Hay dos grandes novedades en los últimos años en las reuniones de paleoantropólogos. Una es el uso de las técnicas digitales de tratamiento de la información anatómica. Me explico. Lo que procede ahora con un fósil es hacerle un TAC y estudiarlo en el ordenador, por dentro y por fuera, así como compararlo con otros fósiles por medio de técnicas de morfometría geométrica, que eliminan las diferencias de tamaño y superponen los fósiles entre sí para apreciar las diferencias de forma. Hoy en día casi no se puede ser paleoantropólogo sin dominar estas herramientas informáticas.

Pero lo más sorprendente es la llegada de nuevos actores al escenario. Me estoy refiriendo a los investigadores de la genética de los fósiles, que tanto han aportado últimamente al conocimiento de aquellos tiempos en los que nuestros antepasados salieron de África, se extendieron por Eurasia y ahí se encontraron (y en pequeña escala, se mezclaron) con al menos tres Humanidades locales: los neandertales —viejos conocidos—, los denisovanos —aún sin rostro—, y un tercer ser humano —todavía sin rostro, ni nombre—. Sin ir más lejos, ahora sabemos que la mayoría de los españoles llevamos sangre neandertal en las venas (un 2%, más o menos, de nuestro material genético).

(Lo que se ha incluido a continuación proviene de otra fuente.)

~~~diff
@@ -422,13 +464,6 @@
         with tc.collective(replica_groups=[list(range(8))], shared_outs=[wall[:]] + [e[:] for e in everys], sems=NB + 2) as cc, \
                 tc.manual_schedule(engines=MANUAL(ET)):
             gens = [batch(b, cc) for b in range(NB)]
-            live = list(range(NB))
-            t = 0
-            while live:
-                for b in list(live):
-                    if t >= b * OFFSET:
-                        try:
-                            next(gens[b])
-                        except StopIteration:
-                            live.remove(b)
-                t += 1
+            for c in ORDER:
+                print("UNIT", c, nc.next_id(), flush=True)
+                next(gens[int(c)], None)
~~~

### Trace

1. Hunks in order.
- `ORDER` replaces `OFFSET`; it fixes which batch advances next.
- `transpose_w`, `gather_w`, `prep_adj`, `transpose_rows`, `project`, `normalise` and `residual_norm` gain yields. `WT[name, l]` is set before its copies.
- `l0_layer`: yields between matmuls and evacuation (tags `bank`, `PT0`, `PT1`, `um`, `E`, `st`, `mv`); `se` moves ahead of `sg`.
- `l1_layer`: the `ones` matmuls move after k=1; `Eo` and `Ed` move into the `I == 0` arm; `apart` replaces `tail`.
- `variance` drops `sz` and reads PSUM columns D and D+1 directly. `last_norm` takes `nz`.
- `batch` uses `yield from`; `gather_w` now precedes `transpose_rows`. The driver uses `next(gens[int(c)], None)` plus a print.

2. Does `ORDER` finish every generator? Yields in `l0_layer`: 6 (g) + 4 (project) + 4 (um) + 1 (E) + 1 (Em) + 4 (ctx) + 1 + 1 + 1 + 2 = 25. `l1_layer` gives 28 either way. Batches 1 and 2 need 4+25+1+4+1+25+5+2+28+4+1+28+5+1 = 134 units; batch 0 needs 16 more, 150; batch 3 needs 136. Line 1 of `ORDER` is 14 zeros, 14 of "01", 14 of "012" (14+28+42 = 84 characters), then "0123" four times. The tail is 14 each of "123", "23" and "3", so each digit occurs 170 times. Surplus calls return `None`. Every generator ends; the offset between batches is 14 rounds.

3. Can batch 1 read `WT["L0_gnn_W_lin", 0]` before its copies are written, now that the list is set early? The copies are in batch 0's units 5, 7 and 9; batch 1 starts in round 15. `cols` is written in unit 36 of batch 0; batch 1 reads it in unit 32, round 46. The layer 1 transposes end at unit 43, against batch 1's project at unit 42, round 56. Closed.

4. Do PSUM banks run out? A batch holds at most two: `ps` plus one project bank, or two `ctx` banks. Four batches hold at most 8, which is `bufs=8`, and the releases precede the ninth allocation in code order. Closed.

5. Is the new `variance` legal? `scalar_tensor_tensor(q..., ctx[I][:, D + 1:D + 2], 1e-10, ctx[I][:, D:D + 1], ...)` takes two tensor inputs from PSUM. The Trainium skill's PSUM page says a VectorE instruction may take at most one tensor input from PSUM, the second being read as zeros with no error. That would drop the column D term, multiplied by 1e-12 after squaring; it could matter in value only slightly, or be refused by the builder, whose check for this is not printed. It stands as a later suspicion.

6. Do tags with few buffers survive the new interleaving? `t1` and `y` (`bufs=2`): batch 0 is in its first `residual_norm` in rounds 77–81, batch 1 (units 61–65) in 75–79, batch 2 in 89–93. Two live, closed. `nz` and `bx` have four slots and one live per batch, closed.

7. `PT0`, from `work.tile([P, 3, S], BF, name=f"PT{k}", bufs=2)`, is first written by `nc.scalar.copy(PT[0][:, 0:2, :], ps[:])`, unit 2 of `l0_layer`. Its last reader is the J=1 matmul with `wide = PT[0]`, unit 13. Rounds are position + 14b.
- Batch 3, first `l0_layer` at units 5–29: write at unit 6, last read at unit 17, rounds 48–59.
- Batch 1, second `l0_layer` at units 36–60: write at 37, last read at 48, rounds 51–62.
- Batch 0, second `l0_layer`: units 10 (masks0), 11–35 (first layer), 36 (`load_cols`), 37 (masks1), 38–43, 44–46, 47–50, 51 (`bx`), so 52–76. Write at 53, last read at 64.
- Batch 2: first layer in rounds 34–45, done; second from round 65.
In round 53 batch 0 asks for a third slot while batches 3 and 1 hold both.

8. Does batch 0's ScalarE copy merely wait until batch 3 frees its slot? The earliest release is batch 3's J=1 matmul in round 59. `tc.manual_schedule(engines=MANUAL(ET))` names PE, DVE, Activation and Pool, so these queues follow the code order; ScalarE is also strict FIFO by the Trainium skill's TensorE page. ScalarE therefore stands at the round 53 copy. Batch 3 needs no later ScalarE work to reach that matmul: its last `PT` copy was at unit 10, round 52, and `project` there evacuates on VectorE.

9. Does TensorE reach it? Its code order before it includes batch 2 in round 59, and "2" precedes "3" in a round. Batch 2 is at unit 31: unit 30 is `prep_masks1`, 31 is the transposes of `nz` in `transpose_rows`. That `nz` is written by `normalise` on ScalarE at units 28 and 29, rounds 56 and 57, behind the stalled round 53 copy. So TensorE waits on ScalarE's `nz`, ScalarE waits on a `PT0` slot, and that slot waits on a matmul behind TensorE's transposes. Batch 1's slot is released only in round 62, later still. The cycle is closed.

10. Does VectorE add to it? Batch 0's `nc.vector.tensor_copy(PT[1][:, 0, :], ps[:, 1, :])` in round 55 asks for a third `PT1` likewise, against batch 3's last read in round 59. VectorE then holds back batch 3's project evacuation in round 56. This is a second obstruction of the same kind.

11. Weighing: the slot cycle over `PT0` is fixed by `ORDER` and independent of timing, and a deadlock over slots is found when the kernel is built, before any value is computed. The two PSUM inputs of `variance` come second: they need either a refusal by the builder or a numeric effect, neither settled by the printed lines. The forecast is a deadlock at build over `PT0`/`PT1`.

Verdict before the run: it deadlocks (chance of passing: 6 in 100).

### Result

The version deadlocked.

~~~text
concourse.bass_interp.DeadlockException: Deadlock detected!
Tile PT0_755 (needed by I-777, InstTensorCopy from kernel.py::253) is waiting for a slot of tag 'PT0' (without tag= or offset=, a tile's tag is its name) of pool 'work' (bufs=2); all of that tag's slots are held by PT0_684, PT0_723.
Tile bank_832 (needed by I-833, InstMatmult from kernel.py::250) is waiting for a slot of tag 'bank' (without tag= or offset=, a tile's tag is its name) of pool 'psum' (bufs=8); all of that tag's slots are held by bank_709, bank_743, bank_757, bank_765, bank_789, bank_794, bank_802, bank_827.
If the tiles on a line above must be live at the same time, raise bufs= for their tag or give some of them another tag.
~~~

Ya sé que se estarán preguntando por el Hombre de Flores. Todavía nos estamos recuperando de la sorpresa de su descubrimiento. Sigue sin conseguirse material genético (hace demasiado calor en la zona como para que se conserve). Pero hay un dato nuevo. Los restos conocidos son más viejos de lo que se pensaba y superan algo los 40.000 años. Por aquel entonces debió de llegar el Homo sapiens a la isla. Desde entonces se le pierde el rastro fósil a varias especies locales, entre ellas nuestro misterioso “hobbit”.

*Catedrático en paleontología de la universidad Complutense, director científico del Museo de la Evolución Humana, y autor, entre otras obras, de “El sello indeleble”.